Return each record shown beneath, word for word.
:: Data supplied
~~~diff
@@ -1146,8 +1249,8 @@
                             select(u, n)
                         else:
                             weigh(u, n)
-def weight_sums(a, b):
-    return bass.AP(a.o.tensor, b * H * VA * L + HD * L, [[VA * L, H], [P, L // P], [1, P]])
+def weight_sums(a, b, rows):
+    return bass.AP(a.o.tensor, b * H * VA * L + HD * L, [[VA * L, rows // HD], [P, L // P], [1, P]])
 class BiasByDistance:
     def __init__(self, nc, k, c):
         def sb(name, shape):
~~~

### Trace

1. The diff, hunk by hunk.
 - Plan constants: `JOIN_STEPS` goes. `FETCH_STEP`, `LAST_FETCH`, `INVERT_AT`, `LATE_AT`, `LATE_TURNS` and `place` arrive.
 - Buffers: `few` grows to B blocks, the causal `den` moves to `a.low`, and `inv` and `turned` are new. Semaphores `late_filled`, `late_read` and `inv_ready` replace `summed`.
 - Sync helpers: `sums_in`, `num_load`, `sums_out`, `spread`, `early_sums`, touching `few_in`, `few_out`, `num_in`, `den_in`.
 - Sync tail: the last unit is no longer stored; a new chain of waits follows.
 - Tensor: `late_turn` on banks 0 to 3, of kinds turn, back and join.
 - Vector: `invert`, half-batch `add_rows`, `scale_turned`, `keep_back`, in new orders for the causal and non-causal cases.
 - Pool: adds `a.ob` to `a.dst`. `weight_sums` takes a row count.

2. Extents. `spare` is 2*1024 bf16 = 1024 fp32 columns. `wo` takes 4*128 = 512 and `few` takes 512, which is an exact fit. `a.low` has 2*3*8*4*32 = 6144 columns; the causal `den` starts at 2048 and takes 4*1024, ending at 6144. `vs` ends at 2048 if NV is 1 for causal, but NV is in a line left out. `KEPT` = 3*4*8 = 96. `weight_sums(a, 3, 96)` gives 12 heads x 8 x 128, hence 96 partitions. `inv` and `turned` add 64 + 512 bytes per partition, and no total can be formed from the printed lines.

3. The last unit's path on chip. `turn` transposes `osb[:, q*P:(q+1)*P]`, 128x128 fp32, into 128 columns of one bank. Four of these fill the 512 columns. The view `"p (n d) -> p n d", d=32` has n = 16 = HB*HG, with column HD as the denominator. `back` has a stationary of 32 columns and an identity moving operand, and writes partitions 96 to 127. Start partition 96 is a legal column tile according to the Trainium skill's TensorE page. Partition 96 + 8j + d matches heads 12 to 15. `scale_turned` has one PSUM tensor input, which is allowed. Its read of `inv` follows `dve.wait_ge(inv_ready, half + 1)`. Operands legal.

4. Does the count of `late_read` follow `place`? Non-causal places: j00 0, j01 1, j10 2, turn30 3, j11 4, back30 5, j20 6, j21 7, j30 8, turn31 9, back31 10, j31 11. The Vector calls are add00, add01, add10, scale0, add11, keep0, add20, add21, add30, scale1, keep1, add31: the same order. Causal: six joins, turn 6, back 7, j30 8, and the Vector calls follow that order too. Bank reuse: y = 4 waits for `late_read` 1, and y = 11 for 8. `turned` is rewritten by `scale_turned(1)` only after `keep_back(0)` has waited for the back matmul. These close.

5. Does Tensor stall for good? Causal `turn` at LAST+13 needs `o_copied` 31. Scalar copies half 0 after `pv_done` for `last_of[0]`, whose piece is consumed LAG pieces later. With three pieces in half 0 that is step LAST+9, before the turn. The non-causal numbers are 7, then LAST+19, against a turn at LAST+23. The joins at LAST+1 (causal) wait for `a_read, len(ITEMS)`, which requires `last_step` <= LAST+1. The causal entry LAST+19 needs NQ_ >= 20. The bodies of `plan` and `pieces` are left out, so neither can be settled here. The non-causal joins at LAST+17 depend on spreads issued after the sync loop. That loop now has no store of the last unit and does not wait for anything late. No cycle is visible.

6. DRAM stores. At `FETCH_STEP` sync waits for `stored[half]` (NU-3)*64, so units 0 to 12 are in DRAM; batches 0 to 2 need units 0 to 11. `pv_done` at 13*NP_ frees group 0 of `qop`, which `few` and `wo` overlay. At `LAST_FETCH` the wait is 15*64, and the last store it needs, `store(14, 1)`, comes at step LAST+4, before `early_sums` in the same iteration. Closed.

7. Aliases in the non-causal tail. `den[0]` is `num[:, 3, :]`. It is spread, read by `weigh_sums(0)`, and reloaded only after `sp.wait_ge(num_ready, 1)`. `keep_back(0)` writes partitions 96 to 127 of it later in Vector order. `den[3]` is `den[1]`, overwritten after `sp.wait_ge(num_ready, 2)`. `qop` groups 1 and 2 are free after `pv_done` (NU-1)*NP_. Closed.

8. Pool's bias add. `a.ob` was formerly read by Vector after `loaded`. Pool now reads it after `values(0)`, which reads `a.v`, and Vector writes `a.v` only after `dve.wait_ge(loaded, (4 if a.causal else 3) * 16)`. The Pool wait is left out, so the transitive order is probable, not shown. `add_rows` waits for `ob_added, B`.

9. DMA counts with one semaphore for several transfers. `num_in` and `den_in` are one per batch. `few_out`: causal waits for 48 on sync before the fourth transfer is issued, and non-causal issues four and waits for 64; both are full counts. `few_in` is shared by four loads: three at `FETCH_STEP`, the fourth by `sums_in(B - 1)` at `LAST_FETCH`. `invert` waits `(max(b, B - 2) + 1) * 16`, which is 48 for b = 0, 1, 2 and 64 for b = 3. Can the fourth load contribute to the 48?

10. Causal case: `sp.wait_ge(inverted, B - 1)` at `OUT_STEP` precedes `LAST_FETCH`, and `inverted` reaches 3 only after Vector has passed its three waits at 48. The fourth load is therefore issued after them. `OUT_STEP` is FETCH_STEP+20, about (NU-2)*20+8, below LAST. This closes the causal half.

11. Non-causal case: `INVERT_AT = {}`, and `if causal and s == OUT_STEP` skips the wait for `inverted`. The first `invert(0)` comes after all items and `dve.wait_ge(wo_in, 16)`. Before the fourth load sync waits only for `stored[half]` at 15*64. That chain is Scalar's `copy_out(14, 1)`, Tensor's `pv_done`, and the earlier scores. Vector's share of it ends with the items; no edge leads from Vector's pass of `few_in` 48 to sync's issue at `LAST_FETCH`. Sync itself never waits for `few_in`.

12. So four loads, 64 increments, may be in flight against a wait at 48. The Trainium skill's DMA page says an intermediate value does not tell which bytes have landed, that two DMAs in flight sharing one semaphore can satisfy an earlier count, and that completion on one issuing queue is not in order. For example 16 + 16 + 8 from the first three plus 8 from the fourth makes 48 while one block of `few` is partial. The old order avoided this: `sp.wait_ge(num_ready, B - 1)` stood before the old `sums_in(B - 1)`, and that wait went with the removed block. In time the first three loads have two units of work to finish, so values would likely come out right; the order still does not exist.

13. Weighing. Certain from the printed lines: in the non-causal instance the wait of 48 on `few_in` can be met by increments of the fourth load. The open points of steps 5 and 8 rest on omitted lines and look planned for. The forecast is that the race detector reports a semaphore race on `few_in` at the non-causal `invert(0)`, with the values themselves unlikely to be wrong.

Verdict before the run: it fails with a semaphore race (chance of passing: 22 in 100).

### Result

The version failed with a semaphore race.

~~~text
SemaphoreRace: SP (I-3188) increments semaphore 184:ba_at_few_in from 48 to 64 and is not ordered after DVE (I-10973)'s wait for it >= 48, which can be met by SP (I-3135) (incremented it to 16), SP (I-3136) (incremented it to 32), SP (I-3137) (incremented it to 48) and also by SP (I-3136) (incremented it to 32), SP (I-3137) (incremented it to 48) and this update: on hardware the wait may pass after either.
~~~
::::
**Written reply**
~~~diff
@@ -1146,8 +1249,8 @@
                             select(u, n)
                         else:
                             weigh(u, n)
-def weight_sums(a, b):
-    return bass.AP(a.o.tensor, b * H * VA * L + HD * L, [[VA * L, H], [P, L // P], [1, P]])
+def weight_sums(a, b, rows):
+    return bass.AP(a.o.tensor, b * H * VA * L + HD * L, [[VA * L, rows // HD], [P, L // P], [1, P]])
 class BiasByDistance:
     def __init__(self, nc, k, c):
         def sb(name, shape):
~~~

### Trace

1. The diff, hunk by hunk.
 - Plan constants: `JOIN_STEPS` goes. `FETCH_STEP`, `LAST_FETCH`, `INVERT_AT`, `LATE_AT`, `LATE_TURNS` and `place` arrive.
 - Buffers: `few` grows to B blocks, the causal `den` moves to `a.low`, and `inv` and `turned` are new. Semaphores `late_filled`, `late_read` and `inv_ready` replace `summed`.
 - Sync helpers: `sums_in`, `num_load`, `sums_out`, `spread`, `early_sums`, touching `few_in`, `few_out`, `num_in`, `den_in`.
 - Sync tail: the last unit is no longer stored; a new chain of waits follows.
 - Tensor: `late_turn` on banks 0 to 3, of kinds turn, back and join.
 - Vector: `invert`, half-batch `add_rows`, `scale_turned`, `keep_back`, in new orders for the causal and non-causal cases.
 - Pool: adds `a.ob` to `a.dst`. `weight_sums` takes a row count.

2. Extents. `spare` is 2*1024 bf16 = 1024 fp32 columns. `wo` takes 4*128 = 512 and `few` takes 512, which is an exact fit. `a.low` has 2*3*8*4*32 = 6144 columns; the causal `den` starts at 2048 and takes 4*1024, ending at 6144. `vs` ends at 2048 if NV is 1 for causal, but NV is in a line left out. `KEPT` = 3*4*8 = 96. `weight_sums(a, 3, 96)` gives 12 heads x 8 x 128, hence 96 partitions. `inv` and `turned` add 64 + 512 bytes per partition, and no total can be formed from the printed lines.

3. The last unit's path on chip. `turn` transposes `osb[:, q*P:(q+1)*P]`, 128x128 fp32, into 128 columns of one bank. Four of these fill the 512 columns. The view `"p (n d) -> p n d", d=32` has n = 16 = HB*HG, with column HD as the denominator. `back` has a stationary of 32 columns and an identity moving operand, and writes partitions 96 to 127. Start partition 96 is a legal column tile according to the Trainium skill's TensorE page. Partition 96 + 8j + d matches heads 12 to 15. `scale_turned` has one PSUM tensor input, which is allowed. Its read of `inv` follows `dve.wait_ge(inv_ready, half + 1)`. Operands legal.

4. Does the count of `late_read` follow `place`? Non-causal places: j00 0, j01 1, j10 2, turn30 3, j11 4, back30 5, j20 6, j21 7, j30 8, turn31 9, back31 10, j31 11. The Vector calls are add00, add01, add10, scale0, add11, keep0, add20, add21, add30, scale1, keep1, add31: the same order. Causal: six joins, turn 6, back 7, j30 8, and the Vector calls follow that order too. Bank reuse: y = 4 waits for `late_read` 1, and y = 11 for 8. `turned` is rewritten by `scale_turned(1)` only after `keep_back(0)` has waited for the back matmul. These close.

5. Does Tensor stall for good? Causal `turn` at LAST+13 needs `o_copied` 31. Scalar copies half 0 after `pv_done` for `last_of[0]`, whose piece is consumed LAG pieces later. With three pieces in half 0 that is step LAST+9, before the turn. The non-causal numbers are 7, then LAST+19, against a turn at LAST+23. The joins at LAST+1 (causal) wait for `a_read, len(ITEMS)`, which requires `last_step` <= LAST+1. The causal entry LAST+19 needs NQ_ >= 20. The bodies of `plan` and `pieces` are left out, so neither can be settled here. The non-causal joins at LAST+17 depend on spreads issued after the sync loop. That loop now has no store of the last unit and does not wait for anything late. No cycle is visible.

6. DRAM stores. At `FETCH_STEP` sync waits for `stored[half]` (NU-3)*64, so units 0 to 12 are in DRAM; batches 0 to 2 need units 0 to 11. `pv_done` at 13*NP_ frees group 0 of `qop`, which `few` and `wo` overlay. At `LAST_FETCH` the wait is 15*64, and the last store it needs, `store(14, 1)`, comes at step LAST+4, before `early_sums` in the same iteration. Closed.

7. Aliases in the non-causal tail. `den[0]` is `num[:, 3, :]`. It is spread, read by `weigh_sums(0)`, and reloaded only after `sp.wait_ge(num_ready, 1)`. `keep_back(0)` writes partitions 96 to 127 of it later in Vector order. `den[3]` is `den[1]`, overwritten after `sp.wait_ge(num_ready, 2)`. `qop` groups 1 and 2 are free after `pv_done` (NU-1)*NP_. Closed.

8. Pool's bias add. `a.ob` was formerly read by Vector after `loaded`. Pool now reads it after `values(0)`, which reads `a.v`, and Vector writes `a.v` only after `dve.wait_ge(loaded, (4 if a.causal else 3) * 16)`. The Pool wait is left out, so the transitive order is probable, not shown. `add_rows` waits for `ob_added, B`.

9. DMA counts with one semaphore for several transfers. `num_in` and `den_in` are one per batch. `few_out`: causal waits for 48 on sync before the fourth transfer is issued, and non-causal issues four and waits for 64; both are full counts. `few_in` is shared by four loads: three at `FETCH_STEP`, the fourth by `sums_in(B - 1)` at `LAST_FETCH`. `invert` waits `(max(b, B - 2) + 1) * 16`, which is 48 for b = 0, 1, 2 and 64 for b = 3. Can the fourth load contribute to the 48?

10. Causal case: `sp.wait_ge(inverted, B - 1)` at `OUT_STEP` precedes `LAST_FETCH`, and `inverted` reaches 3 only after Vector has passed its three waits at 48. The fourth load is therefore issued after them. `OUT_STEP` is FETCH_STEP+20, about (NU-2)*20+8, below LAST. This closes the causal half.

11. Non-causal case: `INVERT_AT = {}`, and `if causal and s == OUT_STEP` skips the wait for `inverted`. The first `invert(0)` comes after all items and `dve.wait_ge(wo_in, 16)`. Before the fourth load sync waits only for `stored[half]` at 15*64. That chain is Scalar's `copy_out(14, 1)`, Tensor's `pv_done`, and the earlier scores. Vector's share of it ends with the items; no edge leads from Vector's pass of `few_in` 48 to sync's issue at `LAST_FETCH`. Sync itself never waits for `few_in`.

12. So four loads, 64 increments, may be in flight against a wait at 48. The Trainium skill's DMA page says an intermediate value does not tell which bytes have landed, that two DMAs in flight sharing one semaphore can satisfy an earlier count, and that completion on one issuing queue is not in order. For example 16 + 16 + 8 from the first three plus 8 from the fourth makes 48 while one block of `few` is partial. The old order avoided this: `sp.wait_ge(num_ready, B - 1)` stood before the old `sums_in(B - 1)`, and that wait went with the removed block. In time the first three loads have two units of work to finish, so values would likely come out right; the order still does not exist.

13. Weighing. Certain from the printed lines: in the non-causal instance the wait of 48 on `few_in` can be met by increments of the fourth load. The open points of steps 5 and 8 rest on omitted lines and look planned for. The forecast is that the race detector reports a semaphore race on `few_in` at the non-causal `invert(0)`, with the values themselves unlikely to be wrong.

Verdict before the run: it fails with a semaphore race (chance of passing: 22 in 100).

### Result

The version failed with a semaphore race.

~~~text
SemaphoreRace: SP (I-3188) increments semaphore 184:ba_at_few_in from 48 to 64 and is not ordered after DVE (I-10973)'s wait for it >= 48, which can be met by SP (I-3135) (incremented it to 16), SP (I-3136) (incremented it to 32), SP (I-3137) (incremented it to 48) and also by SP (I-3136) (incremented it to 32), SP (I-3137) (incremented it to 48) and this update: on hardware the wait may pass after either.
~~~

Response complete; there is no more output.